The team has published scripts and pre-compiled binaries on their github, https://github.com/validator-network, to make it easy for their delegators to interact with their services and reinvest staking rewards to receive compounding interest.
Monitoring Tools (50/100)
- Network Level (5/10)
- Hardware Level (5/10)
- Paging (5/10)
Single Point of Failure (50/100)
- Multi-Cloud (0/10)
- Multi-Region (10/10)
Key Management (75/100)
- HSM Selections (10/10)
- Smart Key Management (5/10)
Validator Access (100/100)
- Physical/Remote (10/10)
The team uses standard monitoring tools to ensure a healthy service. Prometheus is an open source tool used to monitor usage. Metrics like CPU, Traffic, and Memory load are checked against to ensure that their validator nodes are receiving and signing blocks. These tools are setup to page the team when unusual activity is suspected.
Single Points of Failure
The Validator.Network service does not have any troubling single points of failure other than the security of their data center and health of AWS as a cloud provider. Sporadic tests should be run to test how quickly the team can manually failover their validator node to the hot standby and keep an accurate measure of their predicted downtime.
In the case of an AWS outage, the team has stated that their fallback plan would be to expose their private servers to the public internet. However, in this scenario with no autoscaling in place outside of AWS, this does expose the service to DoS attack.
The validator nodes in the data centers use an HSM, YubiHSM2, to sign data. Custom code cannot be run on the HSM, eliminating hardware double signature protection. Their HSM is coupled with Tendermint’s KMS set up on a separate server that offers software based double signature protection.
The HSM is only accessible to the same individuals who can access the server rack in the data center.
As outlined earlier, the data center is secured from unauthorized entry. The validator nodes are also not exposed to the internet and are layered behind sentry nodes. Even if an individual was to find the address of the validator node, firewalls exist to prevent access.

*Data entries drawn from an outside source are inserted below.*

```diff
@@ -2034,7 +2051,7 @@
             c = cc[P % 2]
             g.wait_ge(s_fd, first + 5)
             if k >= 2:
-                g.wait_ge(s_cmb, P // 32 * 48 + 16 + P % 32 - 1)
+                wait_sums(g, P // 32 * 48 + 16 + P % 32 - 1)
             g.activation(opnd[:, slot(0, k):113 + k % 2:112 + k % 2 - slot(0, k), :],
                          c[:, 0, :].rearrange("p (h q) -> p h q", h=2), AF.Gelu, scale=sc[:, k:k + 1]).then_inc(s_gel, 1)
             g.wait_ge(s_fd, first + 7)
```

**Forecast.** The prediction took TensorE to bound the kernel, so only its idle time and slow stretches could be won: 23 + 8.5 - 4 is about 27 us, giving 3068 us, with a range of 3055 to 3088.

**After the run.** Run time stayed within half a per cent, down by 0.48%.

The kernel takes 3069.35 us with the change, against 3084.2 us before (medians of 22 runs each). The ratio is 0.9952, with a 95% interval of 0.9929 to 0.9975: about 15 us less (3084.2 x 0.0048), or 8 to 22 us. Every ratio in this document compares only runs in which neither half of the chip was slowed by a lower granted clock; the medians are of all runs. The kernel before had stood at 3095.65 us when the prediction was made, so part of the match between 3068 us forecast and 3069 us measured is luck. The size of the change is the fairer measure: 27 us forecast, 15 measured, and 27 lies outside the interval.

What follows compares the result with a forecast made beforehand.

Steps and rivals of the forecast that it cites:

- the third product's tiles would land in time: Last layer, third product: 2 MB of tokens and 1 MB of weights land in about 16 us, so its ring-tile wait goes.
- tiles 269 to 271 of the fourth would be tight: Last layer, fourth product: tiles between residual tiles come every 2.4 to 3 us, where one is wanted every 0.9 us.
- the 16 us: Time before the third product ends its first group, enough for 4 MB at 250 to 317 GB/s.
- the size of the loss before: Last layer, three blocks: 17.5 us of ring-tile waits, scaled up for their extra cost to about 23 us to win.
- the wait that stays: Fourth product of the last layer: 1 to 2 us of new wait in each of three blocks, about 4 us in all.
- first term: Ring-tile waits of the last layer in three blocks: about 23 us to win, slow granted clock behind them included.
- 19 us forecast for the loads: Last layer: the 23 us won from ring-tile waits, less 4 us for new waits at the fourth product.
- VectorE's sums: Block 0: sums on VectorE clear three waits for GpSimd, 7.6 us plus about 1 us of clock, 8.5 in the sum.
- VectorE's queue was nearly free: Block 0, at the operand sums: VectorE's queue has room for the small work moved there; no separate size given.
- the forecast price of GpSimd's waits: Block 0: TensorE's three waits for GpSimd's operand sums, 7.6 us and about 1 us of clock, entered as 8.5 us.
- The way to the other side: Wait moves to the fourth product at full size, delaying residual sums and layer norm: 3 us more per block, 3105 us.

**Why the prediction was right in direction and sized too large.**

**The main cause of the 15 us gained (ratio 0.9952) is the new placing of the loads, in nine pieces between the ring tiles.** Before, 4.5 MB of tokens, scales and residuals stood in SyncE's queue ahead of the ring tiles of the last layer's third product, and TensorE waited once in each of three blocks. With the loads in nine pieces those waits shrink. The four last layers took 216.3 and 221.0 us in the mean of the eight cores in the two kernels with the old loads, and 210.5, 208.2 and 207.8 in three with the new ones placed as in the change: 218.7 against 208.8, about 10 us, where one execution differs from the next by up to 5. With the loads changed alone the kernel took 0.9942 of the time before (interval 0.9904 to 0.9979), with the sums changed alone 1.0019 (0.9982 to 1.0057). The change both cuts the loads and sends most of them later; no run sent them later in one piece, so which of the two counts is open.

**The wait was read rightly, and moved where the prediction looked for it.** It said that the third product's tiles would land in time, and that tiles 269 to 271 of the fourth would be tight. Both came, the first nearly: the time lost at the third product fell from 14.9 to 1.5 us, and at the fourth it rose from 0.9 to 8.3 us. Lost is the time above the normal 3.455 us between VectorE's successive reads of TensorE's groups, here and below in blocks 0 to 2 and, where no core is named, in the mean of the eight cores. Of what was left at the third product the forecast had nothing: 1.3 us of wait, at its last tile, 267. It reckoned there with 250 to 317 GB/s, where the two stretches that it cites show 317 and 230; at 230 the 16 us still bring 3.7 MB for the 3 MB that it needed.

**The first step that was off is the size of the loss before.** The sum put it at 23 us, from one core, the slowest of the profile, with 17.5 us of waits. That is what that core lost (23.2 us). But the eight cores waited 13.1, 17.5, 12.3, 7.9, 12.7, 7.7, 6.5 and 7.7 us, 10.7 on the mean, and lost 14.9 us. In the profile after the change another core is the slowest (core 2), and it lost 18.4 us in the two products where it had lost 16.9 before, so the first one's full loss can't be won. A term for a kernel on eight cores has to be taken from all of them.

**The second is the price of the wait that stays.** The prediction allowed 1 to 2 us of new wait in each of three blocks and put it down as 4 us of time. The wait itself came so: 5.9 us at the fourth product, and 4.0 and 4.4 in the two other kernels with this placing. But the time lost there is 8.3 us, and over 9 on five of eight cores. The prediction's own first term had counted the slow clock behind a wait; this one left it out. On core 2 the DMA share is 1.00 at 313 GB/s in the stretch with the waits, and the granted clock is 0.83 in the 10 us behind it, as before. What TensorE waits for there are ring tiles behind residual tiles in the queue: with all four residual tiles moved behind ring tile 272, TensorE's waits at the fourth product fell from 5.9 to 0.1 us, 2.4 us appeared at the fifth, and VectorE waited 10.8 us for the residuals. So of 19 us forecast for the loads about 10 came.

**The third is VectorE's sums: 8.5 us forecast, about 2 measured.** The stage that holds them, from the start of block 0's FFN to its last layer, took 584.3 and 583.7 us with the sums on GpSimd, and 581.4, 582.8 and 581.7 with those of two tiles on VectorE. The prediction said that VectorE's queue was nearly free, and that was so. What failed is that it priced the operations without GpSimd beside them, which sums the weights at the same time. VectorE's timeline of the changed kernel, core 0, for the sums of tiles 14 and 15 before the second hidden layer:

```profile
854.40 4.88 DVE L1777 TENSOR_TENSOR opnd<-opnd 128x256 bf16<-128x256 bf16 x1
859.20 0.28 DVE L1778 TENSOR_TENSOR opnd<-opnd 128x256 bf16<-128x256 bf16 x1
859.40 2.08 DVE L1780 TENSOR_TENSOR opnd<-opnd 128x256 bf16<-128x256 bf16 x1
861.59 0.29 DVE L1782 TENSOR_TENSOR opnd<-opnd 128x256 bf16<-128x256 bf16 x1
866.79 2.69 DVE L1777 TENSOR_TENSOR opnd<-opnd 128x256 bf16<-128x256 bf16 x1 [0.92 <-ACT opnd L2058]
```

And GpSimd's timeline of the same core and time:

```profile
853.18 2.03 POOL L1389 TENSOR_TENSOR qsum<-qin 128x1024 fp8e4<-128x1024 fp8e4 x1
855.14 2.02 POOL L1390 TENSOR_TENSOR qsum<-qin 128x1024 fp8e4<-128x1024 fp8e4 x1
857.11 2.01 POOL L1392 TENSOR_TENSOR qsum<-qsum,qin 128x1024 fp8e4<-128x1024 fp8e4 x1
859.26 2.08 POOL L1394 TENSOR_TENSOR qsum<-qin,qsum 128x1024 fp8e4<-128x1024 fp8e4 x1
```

When asked, the team provided some areas of improvements for their validator service.
- Implementation of a multi-cloud architecture to mitigate the single point of failure and cloud provider redundancy.

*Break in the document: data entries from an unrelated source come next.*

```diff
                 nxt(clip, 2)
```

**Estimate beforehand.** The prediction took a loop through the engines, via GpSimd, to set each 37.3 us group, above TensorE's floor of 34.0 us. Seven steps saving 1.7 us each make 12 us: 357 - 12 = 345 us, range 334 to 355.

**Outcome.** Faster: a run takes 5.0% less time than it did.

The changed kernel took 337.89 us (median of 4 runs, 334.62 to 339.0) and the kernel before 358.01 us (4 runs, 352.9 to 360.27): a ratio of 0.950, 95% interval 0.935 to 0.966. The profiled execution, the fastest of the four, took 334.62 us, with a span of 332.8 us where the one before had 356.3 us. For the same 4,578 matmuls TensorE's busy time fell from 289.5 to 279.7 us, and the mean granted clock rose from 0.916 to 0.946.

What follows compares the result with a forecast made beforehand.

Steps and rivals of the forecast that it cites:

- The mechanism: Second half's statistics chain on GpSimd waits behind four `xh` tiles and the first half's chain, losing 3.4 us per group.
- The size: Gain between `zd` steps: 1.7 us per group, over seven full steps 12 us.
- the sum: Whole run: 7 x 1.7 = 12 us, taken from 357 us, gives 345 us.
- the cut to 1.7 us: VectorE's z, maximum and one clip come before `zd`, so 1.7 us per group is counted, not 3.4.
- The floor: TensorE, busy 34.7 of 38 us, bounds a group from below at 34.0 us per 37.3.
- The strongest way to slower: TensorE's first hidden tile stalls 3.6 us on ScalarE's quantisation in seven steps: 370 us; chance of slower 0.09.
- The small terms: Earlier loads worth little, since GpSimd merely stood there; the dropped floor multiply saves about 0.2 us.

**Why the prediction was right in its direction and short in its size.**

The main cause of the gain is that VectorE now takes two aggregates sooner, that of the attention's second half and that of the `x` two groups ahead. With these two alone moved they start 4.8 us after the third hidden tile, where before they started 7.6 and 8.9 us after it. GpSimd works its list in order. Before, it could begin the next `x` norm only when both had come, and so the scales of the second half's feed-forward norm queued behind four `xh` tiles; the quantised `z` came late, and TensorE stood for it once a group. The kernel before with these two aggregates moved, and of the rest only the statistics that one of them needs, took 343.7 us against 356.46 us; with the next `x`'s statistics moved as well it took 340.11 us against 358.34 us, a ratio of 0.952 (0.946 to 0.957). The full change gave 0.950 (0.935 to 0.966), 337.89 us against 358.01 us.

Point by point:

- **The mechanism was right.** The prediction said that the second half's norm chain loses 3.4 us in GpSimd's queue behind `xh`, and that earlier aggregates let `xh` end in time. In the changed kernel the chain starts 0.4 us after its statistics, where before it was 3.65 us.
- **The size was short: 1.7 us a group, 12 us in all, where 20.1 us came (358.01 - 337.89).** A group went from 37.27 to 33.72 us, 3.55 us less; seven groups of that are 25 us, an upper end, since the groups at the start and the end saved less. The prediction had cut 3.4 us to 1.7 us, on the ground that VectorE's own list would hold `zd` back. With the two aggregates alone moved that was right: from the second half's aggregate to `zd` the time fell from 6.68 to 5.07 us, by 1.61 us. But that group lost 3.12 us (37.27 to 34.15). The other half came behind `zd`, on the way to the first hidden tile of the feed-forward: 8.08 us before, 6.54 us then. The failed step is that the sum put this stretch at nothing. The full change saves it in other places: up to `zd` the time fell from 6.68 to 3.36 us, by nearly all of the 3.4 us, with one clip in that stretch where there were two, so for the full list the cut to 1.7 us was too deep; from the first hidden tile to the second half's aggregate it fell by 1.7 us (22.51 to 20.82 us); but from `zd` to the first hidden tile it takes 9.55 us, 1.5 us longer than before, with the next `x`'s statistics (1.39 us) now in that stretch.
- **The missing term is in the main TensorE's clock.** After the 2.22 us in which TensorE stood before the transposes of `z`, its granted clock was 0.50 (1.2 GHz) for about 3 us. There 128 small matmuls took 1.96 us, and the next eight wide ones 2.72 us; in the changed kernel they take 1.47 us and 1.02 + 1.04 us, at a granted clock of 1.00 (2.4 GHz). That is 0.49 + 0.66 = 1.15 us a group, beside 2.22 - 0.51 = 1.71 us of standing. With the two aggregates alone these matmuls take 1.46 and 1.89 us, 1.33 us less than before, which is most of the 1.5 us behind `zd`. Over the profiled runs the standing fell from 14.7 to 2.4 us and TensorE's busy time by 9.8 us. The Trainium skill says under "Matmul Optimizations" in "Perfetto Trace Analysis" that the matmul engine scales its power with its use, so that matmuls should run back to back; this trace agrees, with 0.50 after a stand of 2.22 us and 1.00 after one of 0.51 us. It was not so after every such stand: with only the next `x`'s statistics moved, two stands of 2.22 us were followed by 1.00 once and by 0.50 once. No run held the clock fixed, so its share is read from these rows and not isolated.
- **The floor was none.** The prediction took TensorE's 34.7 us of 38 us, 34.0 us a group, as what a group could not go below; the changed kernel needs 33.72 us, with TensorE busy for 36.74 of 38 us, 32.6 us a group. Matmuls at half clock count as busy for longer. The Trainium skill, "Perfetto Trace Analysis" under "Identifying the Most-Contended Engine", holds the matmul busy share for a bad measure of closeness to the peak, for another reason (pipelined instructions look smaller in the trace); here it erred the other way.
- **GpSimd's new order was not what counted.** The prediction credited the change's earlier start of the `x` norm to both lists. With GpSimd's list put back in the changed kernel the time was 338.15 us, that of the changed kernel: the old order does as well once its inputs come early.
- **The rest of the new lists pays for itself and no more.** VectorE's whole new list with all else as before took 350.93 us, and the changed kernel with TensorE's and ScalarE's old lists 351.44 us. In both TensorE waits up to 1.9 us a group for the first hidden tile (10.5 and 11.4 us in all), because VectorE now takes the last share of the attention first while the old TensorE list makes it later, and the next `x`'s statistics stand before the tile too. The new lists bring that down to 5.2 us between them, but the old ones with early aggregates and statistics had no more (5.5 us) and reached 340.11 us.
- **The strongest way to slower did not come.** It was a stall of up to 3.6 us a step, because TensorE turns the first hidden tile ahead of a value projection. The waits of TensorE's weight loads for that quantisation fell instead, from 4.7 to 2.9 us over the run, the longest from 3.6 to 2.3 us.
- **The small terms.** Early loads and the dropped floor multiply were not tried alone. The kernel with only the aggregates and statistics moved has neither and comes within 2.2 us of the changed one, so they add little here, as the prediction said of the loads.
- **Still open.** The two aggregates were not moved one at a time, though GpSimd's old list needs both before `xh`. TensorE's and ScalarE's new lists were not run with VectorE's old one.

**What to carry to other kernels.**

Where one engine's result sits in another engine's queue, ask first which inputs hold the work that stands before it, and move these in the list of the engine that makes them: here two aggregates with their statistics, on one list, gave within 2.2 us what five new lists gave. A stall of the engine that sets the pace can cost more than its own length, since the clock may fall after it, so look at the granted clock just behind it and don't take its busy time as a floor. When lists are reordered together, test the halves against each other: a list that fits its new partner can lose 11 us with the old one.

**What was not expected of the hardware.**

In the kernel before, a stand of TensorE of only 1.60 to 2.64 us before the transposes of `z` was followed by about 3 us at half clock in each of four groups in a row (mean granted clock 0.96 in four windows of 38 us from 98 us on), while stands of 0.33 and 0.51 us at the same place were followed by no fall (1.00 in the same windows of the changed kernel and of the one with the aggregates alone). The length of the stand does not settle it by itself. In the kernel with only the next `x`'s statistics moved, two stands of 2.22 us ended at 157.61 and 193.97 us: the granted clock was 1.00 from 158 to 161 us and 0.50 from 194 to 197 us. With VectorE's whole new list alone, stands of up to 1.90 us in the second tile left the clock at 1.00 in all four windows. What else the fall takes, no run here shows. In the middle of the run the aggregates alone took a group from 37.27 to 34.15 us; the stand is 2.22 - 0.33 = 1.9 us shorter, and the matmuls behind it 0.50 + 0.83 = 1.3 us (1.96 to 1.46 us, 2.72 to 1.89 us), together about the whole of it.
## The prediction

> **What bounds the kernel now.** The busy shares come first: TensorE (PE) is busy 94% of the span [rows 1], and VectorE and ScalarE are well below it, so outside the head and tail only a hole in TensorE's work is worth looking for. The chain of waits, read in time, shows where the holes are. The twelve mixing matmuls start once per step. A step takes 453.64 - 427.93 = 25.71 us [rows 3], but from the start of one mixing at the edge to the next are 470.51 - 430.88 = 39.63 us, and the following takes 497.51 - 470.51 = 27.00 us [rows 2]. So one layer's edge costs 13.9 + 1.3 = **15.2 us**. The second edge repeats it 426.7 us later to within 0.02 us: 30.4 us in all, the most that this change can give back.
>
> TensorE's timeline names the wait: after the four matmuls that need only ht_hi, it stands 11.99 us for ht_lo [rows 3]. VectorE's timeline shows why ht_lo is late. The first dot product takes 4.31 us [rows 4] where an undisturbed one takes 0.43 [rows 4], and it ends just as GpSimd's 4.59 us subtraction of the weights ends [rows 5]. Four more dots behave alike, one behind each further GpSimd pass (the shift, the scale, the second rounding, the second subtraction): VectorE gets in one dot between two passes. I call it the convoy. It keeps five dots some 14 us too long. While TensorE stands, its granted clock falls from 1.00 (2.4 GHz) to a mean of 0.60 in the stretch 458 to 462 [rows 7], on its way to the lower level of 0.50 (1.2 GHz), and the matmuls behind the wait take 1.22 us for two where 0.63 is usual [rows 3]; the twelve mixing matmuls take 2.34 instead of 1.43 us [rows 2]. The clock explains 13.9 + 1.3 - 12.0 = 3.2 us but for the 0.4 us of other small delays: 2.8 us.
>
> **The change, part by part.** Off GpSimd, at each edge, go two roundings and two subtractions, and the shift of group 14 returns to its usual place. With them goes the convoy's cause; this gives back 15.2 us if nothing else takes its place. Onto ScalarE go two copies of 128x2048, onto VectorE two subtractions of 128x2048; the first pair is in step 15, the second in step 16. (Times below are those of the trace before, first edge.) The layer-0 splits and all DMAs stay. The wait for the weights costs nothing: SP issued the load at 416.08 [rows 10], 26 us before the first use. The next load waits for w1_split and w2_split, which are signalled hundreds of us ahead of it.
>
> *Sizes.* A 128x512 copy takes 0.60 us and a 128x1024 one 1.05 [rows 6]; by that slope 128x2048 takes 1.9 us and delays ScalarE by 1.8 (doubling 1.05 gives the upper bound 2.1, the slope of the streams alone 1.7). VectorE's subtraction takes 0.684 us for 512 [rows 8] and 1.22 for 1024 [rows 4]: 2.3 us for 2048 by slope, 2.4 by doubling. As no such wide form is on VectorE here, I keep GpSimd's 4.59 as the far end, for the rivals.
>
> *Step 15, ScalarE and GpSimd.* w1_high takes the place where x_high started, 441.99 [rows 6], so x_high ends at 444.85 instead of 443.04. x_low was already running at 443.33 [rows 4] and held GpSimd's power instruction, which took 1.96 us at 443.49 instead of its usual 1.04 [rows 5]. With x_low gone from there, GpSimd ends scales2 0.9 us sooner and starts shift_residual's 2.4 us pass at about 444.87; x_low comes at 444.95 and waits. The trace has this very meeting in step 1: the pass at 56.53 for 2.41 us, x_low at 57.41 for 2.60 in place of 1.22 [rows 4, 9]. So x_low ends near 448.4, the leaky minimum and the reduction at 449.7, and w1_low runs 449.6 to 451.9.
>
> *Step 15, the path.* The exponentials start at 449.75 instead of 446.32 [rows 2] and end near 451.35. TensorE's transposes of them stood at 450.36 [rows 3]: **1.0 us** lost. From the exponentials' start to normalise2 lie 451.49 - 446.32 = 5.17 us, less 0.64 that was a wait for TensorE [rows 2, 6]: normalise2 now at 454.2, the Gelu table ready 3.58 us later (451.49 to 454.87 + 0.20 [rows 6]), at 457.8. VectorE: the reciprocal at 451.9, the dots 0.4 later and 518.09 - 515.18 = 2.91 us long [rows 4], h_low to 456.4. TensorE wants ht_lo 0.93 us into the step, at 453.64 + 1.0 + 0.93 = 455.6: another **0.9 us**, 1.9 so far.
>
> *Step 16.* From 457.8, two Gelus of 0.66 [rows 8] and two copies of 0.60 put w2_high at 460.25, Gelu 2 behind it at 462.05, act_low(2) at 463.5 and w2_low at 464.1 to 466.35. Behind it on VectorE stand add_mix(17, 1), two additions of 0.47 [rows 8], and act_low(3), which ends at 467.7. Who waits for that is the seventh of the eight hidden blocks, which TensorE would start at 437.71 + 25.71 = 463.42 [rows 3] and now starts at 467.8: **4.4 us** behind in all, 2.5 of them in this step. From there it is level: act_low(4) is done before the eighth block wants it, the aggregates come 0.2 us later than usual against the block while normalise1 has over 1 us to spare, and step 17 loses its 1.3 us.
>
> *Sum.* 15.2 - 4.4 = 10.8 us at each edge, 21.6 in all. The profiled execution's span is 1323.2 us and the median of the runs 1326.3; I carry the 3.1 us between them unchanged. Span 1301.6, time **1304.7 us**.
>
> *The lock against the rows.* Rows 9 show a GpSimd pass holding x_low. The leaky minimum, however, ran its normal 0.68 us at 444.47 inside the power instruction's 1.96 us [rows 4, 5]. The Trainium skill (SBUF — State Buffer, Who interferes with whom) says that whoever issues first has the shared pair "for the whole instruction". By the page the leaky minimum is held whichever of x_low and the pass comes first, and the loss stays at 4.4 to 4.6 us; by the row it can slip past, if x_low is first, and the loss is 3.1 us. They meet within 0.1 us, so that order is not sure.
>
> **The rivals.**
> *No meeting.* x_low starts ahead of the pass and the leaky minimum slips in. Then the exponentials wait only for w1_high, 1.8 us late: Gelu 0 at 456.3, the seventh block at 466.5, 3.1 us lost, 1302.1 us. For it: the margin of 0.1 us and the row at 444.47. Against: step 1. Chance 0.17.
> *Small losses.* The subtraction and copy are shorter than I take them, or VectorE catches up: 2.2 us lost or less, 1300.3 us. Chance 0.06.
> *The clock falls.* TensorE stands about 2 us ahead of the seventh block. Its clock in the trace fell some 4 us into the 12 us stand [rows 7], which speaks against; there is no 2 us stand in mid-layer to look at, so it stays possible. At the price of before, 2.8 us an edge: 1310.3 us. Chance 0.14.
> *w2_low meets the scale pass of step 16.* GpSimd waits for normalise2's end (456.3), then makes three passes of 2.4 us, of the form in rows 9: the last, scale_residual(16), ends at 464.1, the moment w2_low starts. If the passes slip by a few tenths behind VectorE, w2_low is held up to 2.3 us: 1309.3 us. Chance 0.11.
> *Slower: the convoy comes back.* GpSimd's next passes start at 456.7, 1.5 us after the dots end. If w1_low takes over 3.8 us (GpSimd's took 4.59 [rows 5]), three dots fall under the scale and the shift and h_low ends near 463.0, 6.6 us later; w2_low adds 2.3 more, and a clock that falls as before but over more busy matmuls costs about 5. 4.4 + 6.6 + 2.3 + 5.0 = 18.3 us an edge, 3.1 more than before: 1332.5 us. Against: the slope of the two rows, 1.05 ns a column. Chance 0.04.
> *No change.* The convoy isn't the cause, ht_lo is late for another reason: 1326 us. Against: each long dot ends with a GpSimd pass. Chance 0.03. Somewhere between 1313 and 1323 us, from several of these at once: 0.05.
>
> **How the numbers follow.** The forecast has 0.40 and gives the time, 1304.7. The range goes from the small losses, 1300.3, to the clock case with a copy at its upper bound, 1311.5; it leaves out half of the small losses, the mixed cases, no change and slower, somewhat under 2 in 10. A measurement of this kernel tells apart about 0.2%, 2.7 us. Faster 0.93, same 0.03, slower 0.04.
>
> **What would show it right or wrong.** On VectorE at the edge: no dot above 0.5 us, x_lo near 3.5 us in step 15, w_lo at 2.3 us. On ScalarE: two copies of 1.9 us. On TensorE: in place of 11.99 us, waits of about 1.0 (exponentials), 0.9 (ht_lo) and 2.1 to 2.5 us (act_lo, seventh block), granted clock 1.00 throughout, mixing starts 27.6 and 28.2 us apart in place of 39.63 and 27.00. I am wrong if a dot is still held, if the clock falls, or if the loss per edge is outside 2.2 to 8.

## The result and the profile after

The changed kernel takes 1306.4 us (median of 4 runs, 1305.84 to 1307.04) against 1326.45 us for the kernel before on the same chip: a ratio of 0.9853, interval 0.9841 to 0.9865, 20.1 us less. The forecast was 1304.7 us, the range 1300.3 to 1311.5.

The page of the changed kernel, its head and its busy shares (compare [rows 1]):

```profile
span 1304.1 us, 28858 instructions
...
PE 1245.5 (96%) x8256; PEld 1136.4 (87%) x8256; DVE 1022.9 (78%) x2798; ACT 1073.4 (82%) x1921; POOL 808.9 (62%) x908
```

- Automated failover with their co-located validator nodes. The team notes the risk and difficulty of a safe implementation given the comparative consequences for double signed block versus temporary downtime. For example, with the current rules in the Cosmos network, a validator would have to miss 95% of blocks in a ~14 hour time period to receive a 0.01% penalty. This is more than sufficient time to conduct a manual failover if a validator node experiences downtime. Comparatively, there is a 5% penalty for double signing a block which can mistakenly occur due to a bug in an automated failover mechanism.